How much does int hashing improve performance? Lets say we have a robust system for the player so animations for jumping, falling, transitioning, sliding, walk/running, wall running , etc. As your example is, with pixel art specifically. How do you know when int hashing is worth the time investment?
It's a lot easier to just create your own animator yourself, especially for spritesheet-based animations. Do a foreach loop with each sprite and wait some time (depending on how much you want the animation to take)
@@Tarodev I mean a situation when bool will not switch back automatically. Like after attack or getting hit. F.e., if i get hit from OnTriggerEnter(), what should i do about get_hit animation? Run some delayed invoke, which will switch it off?
Well, i could check for every "true" boolean if it's clip is being played: GetCurrentAnimatorStateInfo(int).IsName(string) and, if so, to switch it off, if it's GetCurrentAnimatorStateInfo(int).normalizedTime > 1f . What do you think?
Very useful, I'm gonna try this method, but for a 3D game. Just a tiiiiny criticism, because I see this done in so many pieces of code: why try to shorten the var names so much that they become confusing? For instance, "private Animator _anim;". That should be "private Animator animator;", "anim" is confusing since it could also be an Animation. I see things like that done so much, and I wish people named their vars better.
I personally just started making things and looking up problems as I went. About as practical and un-academic as you could imagine. And as such, cannot recommend a more structured path.
If you’re looking for non-Unity C#, I learned largely by following IAmTimCorey on UA-cam.
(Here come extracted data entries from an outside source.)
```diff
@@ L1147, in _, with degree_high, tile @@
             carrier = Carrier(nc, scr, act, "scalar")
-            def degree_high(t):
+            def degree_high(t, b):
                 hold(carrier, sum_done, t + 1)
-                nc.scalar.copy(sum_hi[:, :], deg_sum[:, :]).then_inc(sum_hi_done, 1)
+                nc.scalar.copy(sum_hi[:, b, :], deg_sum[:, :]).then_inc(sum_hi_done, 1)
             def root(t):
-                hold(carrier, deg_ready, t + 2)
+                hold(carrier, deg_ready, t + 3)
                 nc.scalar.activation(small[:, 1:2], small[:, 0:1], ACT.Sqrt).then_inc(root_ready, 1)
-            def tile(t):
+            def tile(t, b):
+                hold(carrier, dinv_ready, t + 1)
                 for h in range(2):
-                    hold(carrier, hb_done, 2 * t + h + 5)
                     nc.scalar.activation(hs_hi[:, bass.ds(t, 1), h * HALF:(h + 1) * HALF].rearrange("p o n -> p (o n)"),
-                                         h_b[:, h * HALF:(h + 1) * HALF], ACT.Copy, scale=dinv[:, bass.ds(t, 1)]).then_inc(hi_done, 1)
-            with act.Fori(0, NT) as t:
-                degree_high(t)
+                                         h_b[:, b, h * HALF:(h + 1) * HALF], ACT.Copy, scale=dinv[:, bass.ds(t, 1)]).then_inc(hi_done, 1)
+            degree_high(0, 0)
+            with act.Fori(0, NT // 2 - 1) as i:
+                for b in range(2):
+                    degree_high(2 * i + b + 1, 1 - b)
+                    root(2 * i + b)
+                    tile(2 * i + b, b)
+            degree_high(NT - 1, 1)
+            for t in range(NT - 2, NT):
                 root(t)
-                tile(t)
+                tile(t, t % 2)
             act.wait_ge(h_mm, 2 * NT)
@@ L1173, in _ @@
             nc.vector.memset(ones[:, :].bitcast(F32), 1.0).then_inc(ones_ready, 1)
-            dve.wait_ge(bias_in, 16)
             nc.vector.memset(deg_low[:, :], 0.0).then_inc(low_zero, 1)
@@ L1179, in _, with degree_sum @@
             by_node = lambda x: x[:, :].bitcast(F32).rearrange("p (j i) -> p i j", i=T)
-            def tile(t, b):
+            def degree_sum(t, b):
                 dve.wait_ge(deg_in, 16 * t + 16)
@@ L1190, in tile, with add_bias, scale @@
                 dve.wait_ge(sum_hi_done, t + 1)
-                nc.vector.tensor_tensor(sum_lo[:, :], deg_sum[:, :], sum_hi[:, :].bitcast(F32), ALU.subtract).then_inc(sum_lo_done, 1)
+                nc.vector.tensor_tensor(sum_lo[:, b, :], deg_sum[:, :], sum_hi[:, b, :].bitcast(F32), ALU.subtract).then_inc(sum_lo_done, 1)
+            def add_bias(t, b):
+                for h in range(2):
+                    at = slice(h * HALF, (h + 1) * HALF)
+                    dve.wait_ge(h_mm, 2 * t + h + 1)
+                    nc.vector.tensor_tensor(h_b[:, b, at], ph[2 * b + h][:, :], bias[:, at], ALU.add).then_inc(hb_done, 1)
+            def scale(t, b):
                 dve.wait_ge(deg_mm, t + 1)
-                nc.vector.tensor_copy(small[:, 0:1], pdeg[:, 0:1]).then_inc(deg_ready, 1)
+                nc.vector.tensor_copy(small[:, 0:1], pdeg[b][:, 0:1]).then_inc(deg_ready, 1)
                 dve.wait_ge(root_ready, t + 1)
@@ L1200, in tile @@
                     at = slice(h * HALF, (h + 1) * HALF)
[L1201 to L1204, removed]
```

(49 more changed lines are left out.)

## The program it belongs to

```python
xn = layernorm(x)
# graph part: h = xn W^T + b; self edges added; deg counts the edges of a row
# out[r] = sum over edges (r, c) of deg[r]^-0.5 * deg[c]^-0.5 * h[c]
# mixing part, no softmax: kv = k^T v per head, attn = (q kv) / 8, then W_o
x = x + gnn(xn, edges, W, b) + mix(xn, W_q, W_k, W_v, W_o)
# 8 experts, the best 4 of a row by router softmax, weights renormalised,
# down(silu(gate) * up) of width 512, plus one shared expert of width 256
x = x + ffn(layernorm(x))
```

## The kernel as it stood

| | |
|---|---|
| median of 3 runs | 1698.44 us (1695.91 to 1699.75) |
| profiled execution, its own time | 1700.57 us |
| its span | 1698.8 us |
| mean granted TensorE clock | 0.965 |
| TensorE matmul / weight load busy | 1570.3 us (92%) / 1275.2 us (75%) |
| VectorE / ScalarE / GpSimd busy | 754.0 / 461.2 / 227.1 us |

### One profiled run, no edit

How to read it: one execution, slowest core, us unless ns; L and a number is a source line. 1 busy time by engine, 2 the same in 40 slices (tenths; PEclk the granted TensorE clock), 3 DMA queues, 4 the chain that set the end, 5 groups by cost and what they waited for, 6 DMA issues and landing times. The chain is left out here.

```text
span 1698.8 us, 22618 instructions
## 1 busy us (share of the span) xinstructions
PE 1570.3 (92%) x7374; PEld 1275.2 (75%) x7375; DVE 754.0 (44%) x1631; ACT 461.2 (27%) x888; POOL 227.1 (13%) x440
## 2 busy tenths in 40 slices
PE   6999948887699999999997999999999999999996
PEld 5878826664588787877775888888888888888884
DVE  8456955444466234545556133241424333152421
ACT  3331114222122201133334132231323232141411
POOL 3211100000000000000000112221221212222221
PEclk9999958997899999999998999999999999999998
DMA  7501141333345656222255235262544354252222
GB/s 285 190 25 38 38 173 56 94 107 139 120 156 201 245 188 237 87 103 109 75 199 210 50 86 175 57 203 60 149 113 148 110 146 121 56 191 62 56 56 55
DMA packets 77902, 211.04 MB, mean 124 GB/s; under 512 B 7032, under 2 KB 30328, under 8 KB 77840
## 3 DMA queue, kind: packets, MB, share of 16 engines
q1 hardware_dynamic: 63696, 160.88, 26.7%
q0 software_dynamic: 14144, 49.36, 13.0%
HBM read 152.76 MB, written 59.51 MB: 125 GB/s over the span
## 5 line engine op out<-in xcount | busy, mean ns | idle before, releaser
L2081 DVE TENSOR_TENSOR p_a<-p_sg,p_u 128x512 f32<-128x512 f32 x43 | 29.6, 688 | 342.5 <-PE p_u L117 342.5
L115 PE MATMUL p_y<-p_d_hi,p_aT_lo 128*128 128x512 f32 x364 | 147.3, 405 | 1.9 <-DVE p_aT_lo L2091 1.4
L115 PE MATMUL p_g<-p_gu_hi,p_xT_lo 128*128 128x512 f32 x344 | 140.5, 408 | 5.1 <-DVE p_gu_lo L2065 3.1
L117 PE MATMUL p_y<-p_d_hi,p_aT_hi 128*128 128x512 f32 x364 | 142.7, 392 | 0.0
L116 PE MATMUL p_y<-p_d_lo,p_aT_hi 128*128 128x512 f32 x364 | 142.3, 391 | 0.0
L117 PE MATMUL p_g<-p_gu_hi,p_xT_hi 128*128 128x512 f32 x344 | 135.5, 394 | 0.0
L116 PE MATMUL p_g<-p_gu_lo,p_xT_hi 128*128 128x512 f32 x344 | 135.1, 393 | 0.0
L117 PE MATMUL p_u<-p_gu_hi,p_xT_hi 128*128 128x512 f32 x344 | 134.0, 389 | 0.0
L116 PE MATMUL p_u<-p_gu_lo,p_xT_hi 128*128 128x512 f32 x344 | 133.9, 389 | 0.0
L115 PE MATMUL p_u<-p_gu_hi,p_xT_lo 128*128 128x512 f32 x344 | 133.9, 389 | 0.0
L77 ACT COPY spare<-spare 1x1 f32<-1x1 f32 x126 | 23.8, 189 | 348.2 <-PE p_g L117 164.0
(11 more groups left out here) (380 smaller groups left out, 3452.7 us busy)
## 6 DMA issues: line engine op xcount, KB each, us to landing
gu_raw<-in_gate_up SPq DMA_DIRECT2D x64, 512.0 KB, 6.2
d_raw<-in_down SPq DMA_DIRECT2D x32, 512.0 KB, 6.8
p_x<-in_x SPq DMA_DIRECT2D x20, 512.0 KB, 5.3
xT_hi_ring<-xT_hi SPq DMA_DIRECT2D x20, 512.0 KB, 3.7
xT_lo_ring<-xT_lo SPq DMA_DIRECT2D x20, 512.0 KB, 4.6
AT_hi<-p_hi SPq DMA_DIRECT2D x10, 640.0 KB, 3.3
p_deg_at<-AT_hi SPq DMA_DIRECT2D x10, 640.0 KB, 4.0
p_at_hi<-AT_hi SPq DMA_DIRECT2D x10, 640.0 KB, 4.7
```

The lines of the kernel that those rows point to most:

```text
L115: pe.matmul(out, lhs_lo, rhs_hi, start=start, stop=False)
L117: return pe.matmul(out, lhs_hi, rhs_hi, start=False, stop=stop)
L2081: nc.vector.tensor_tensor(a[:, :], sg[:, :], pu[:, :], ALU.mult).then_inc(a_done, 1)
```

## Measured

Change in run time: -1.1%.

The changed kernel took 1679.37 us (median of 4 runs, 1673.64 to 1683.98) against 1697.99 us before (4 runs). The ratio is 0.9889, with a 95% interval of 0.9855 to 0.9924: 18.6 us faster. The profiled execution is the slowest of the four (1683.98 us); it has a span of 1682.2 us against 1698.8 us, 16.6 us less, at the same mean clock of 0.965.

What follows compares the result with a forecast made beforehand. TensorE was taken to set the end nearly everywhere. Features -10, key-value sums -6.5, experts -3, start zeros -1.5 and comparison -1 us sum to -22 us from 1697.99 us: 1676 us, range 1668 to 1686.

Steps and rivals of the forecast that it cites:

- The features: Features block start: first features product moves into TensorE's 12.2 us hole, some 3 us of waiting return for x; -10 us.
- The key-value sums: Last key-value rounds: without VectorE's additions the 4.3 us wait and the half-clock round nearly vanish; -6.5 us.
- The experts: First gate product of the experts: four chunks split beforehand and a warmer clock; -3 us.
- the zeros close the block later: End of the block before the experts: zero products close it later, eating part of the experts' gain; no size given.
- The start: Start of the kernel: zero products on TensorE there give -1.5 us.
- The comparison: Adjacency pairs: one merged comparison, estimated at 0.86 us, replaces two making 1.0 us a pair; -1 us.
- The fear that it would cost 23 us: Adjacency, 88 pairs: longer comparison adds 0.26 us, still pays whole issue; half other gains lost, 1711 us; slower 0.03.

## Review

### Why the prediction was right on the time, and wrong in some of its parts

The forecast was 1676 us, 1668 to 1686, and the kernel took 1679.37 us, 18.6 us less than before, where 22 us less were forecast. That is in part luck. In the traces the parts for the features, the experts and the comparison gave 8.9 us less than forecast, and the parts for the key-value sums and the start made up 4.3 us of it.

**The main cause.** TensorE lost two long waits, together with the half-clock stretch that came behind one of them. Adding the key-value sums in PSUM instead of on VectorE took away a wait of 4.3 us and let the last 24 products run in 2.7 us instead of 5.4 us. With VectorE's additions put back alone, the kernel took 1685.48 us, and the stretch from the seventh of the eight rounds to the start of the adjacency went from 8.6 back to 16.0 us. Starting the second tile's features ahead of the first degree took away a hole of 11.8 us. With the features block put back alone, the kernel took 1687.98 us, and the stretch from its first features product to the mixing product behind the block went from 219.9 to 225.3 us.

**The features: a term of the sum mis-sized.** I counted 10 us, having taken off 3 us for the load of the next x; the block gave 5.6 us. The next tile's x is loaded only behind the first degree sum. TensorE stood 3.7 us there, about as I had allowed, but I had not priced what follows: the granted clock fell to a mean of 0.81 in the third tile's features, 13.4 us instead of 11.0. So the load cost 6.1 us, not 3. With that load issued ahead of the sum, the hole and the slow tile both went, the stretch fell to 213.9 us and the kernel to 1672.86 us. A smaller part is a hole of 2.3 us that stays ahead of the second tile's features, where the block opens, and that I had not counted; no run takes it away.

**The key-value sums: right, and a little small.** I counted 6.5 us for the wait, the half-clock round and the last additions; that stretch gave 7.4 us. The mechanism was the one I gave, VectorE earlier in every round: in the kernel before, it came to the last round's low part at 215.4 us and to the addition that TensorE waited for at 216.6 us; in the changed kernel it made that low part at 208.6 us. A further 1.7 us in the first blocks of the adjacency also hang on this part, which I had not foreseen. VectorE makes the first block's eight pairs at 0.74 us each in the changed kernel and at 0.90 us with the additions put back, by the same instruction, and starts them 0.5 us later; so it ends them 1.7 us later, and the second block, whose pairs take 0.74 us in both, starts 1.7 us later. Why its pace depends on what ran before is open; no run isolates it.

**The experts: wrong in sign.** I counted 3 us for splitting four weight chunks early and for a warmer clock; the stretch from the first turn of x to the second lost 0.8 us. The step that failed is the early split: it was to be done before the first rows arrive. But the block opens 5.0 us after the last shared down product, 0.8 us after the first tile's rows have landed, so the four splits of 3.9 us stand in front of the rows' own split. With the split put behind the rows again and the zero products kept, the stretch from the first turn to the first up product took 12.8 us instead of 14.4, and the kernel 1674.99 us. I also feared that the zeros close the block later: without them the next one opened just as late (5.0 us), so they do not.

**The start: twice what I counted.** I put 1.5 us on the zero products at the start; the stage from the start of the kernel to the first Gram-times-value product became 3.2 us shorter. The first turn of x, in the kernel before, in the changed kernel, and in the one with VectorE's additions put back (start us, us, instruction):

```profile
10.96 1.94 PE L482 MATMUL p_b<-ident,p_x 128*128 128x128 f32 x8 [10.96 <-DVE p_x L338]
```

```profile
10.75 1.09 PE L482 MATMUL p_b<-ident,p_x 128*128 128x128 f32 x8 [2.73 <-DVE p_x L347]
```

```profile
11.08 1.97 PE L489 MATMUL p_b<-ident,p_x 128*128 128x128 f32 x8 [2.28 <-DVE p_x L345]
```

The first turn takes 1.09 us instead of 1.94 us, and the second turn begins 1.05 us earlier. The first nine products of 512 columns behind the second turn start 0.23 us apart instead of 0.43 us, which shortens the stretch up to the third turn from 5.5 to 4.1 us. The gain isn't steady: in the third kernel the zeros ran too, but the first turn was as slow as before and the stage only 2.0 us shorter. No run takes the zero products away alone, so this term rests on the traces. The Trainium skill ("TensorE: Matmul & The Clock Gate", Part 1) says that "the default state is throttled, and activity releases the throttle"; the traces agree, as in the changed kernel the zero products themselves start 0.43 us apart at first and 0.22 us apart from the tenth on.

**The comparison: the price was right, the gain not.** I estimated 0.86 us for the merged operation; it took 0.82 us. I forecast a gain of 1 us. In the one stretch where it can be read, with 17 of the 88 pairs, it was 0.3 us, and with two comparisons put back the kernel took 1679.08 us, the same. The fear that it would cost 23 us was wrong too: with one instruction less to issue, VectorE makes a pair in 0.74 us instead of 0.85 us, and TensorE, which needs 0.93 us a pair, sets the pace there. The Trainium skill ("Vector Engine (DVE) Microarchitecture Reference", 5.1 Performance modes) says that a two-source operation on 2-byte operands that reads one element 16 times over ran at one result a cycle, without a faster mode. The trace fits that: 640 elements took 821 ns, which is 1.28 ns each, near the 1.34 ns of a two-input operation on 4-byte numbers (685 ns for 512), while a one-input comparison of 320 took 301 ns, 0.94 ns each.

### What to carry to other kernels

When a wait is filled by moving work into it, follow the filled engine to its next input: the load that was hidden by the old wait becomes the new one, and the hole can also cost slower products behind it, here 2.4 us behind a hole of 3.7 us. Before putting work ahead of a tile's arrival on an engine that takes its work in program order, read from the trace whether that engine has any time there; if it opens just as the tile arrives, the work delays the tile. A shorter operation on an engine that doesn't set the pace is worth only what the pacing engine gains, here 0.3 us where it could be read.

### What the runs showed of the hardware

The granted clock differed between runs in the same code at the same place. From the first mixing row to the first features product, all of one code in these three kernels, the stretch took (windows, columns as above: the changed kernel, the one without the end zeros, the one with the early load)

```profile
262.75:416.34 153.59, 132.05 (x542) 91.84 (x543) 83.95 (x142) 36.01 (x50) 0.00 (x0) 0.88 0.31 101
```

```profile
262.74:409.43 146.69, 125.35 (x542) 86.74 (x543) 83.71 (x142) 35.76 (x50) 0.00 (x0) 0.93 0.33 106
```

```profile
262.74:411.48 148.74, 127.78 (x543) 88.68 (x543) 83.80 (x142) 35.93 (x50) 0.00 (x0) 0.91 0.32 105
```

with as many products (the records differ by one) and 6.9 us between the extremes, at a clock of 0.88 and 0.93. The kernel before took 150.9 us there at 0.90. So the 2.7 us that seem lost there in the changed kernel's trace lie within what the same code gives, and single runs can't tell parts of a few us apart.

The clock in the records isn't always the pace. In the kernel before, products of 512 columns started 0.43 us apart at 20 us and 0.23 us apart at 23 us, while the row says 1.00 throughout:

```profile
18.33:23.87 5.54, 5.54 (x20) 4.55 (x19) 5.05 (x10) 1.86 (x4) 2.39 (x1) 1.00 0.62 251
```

He was a fantastic teacher for early stuff, and had a few free series on UA-cam where you slowly build a big application that gets your feet wet with a lot of different stuff. I’ve heard his paid courses are great too.
I wasn't convinced until I saw I could bypass trying to line up the animator arrows in the grid
Exactly!
hahaha
I'm comforted knowing I'm not the only one driven crazy by this. I also spend way more time in Shader Graph lining up nodes than I do making actual shaders...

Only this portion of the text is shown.